Analistas esperam que o fluxo de caixa livre se recupere para cerca de US$ 14 bilhões no segundo trimestre de 2026, um aumento de 166% em relação ao mesmo período do ano anterior, à medida que as entregas físicas forem concluídas e a compensação contábil for revertida.
A recuperação se estende ao longo do segundo semestre, com o FCF do terceiro trimestre de 2026 estimado em cerca de US$ 14 bilhões (+127% em relação ao mesmo período do ano anterior) e o FCF do quarto trimestre de 2026 em cerca de US$ 12 bilhões (+124% em relação ao mesmo período do ano anterior).
A questão principal é se a normalização da situação no Estreito de Ormuz e a queda no preço do petróleo bruto reduzirão as margens realizadas o suficiente para interromper a trajetória do FCF que sustenta a tese de reclassificação.
A recuperação do FCF da XOM supera a da CVX e da SHEL até 2026, segundo estimativas de consenso

O fluxo de caixa livre da ExxonMobil caiu 68% em relação ao mesmo período do ano anterior no 1º trimestre de 2026, a queda mais acentuada entre suas três principais concorrentes, com a Chevron (CVX) registrando queda de 45% e a Shell (SHEL), de 219% no mesmo trimestre.
Analistas esperam que o FCF da XOM suba cerca de 352% em relação ao mesmo período do ano anterior no segundo trimestre de 2026, superando a CVX, com cerca de 152%, e a SHEL, com cerca de 34% — a maior diferença de recuperação entre as três grandes empresas.
A diferença se amplia ainda mais no primeiro trimestre de 2027, quando o crescimento estimado do FCF da XOM atinge cerca de 1.165% em relação ao mesmo período do ano anterior, contra cerca de 654% da CVX e cerca de 117% da SHEL, uma trajetória que reflete tanto a baixa base do primeiro trimestre de 2026 quanto o efeito cumulativo do crescimento de volume nas regiões do Permiano e da Guiana.
A meta de US$ 148 da TIKR para as ações da XOM se mantém caso a reversão do FCF chegue ao balanço patrimonial
O modelo de cenário intermediário da TIKR avalia a ExxonMobil em cerca de US$ 148 até dezembro de 2030, o que implica um retorno total de cerca de 9% em relação ao preço atual de US$ 137, ou aproximadamente 2% ao ano ao longo de 4,5 anos.

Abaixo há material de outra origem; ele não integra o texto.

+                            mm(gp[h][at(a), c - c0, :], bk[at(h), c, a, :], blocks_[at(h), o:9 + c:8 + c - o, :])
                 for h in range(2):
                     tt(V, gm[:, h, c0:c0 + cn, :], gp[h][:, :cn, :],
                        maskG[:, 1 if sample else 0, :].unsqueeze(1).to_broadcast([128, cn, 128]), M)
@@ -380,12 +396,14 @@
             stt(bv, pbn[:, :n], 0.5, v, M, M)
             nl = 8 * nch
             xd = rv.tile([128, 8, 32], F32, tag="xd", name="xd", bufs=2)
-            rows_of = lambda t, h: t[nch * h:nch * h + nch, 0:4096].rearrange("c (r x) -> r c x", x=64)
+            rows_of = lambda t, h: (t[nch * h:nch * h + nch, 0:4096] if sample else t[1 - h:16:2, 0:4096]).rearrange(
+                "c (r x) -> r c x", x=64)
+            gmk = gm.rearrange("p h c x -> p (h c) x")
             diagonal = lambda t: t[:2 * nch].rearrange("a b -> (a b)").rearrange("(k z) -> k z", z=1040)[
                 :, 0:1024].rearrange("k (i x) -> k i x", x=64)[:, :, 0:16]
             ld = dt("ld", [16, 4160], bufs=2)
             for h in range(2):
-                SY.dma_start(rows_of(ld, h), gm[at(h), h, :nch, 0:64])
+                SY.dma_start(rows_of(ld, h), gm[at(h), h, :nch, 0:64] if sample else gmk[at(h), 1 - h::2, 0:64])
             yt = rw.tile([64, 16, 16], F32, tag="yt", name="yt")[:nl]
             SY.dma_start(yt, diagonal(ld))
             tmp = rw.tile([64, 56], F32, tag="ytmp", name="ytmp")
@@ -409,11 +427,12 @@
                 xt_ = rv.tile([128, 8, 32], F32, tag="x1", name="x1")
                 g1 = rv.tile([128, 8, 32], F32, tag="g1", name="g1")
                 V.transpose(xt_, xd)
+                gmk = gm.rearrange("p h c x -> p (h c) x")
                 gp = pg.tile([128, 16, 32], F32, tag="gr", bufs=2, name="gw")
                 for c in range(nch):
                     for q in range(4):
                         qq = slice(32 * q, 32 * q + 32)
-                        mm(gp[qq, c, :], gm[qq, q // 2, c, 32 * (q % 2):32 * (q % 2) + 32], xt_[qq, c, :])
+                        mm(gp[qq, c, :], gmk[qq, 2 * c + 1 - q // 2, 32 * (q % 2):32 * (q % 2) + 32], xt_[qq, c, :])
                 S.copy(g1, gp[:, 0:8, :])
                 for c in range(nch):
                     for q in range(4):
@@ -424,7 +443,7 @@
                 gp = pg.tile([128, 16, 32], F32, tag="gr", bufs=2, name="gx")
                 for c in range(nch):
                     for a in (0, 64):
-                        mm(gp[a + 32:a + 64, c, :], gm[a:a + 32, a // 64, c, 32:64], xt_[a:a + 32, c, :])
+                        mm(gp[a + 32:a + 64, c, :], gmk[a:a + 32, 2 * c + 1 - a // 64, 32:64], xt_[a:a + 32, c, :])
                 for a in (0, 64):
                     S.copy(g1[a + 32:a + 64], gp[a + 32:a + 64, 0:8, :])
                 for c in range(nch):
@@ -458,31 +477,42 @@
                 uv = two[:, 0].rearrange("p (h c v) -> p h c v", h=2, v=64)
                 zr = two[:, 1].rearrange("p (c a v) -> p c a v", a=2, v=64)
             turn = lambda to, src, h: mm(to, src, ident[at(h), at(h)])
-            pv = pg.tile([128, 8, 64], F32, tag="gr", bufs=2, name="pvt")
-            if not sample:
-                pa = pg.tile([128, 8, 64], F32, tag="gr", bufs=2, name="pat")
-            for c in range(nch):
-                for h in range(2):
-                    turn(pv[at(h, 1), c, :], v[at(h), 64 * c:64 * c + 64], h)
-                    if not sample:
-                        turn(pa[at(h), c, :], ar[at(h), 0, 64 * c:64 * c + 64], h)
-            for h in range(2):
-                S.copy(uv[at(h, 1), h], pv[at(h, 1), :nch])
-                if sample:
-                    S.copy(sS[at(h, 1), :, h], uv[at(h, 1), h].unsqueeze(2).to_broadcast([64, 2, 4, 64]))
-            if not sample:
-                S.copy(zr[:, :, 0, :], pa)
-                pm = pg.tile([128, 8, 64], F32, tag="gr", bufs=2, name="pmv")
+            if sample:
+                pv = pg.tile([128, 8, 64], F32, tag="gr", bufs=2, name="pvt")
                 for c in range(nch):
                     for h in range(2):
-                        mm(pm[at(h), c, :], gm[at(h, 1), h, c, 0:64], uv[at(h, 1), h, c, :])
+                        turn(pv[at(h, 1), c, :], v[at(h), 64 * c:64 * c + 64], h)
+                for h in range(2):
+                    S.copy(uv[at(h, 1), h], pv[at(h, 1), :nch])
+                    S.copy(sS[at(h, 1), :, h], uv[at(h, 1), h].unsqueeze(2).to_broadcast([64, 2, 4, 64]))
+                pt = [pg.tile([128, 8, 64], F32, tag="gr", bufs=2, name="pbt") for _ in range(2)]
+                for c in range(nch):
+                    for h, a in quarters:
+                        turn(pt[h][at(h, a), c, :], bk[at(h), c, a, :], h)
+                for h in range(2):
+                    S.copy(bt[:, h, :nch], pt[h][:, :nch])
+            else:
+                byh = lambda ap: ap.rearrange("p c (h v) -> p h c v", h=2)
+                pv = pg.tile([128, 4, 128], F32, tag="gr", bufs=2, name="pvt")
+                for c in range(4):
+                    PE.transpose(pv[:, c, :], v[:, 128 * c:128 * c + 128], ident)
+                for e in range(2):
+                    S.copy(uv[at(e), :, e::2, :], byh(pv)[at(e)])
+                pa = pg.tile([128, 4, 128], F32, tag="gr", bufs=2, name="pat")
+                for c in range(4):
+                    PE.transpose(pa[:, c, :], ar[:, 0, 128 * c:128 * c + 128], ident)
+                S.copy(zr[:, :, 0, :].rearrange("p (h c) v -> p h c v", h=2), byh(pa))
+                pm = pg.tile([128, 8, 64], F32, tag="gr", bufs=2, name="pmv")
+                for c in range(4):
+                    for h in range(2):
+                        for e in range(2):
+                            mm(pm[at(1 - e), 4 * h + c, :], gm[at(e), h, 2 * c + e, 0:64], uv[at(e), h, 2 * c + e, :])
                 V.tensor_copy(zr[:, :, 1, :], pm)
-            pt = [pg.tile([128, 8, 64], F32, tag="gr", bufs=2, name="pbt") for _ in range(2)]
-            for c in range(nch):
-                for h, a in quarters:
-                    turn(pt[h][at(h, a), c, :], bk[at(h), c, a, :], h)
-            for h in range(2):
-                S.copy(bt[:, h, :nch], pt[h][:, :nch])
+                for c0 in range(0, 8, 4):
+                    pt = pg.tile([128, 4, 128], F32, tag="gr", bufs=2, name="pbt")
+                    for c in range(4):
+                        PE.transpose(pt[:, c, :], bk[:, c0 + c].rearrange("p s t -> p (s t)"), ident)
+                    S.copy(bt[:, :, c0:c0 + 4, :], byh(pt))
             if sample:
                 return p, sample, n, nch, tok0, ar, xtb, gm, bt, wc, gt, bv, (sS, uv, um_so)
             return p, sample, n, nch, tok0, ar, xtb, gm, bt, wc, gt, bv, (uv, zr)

Esse perfil de retorno sugere que o mercado avalia as ações da ExxonMobil mais como um veículo maduro de retorno de capital do que como um investimento de crescimento composto, o que é consistente com a forte ponderação de “manter” no consenso dos analistas.
O argumento para atingir US$ 148 baseia-se na recuperação do fluxo de caixa livre (FCF) já incorporada às estimativas do 2º ao 4º trimestre de 2026: se US$ 14 bilhões do fluxo de caixa livre do segundo trimestre chegarem ao balanço patrimonial, conforme prevê a tese da administração sobre a reversão do timing, a ação a US$ 137 absorverá esse caixa sem reajuste de preço, criando uma base de avaliação comprimida que sustenta a trajetória de longo prazo.
A ExxonMobil gerou US$ 20 bilhões em recompra de ações em 2025 e tem como meta US$ 20 bilhões novamente em 2026, um programa de retorno de capital que sustenta o crescimento do lucro por ação independentemente da direção dos preços das commodities.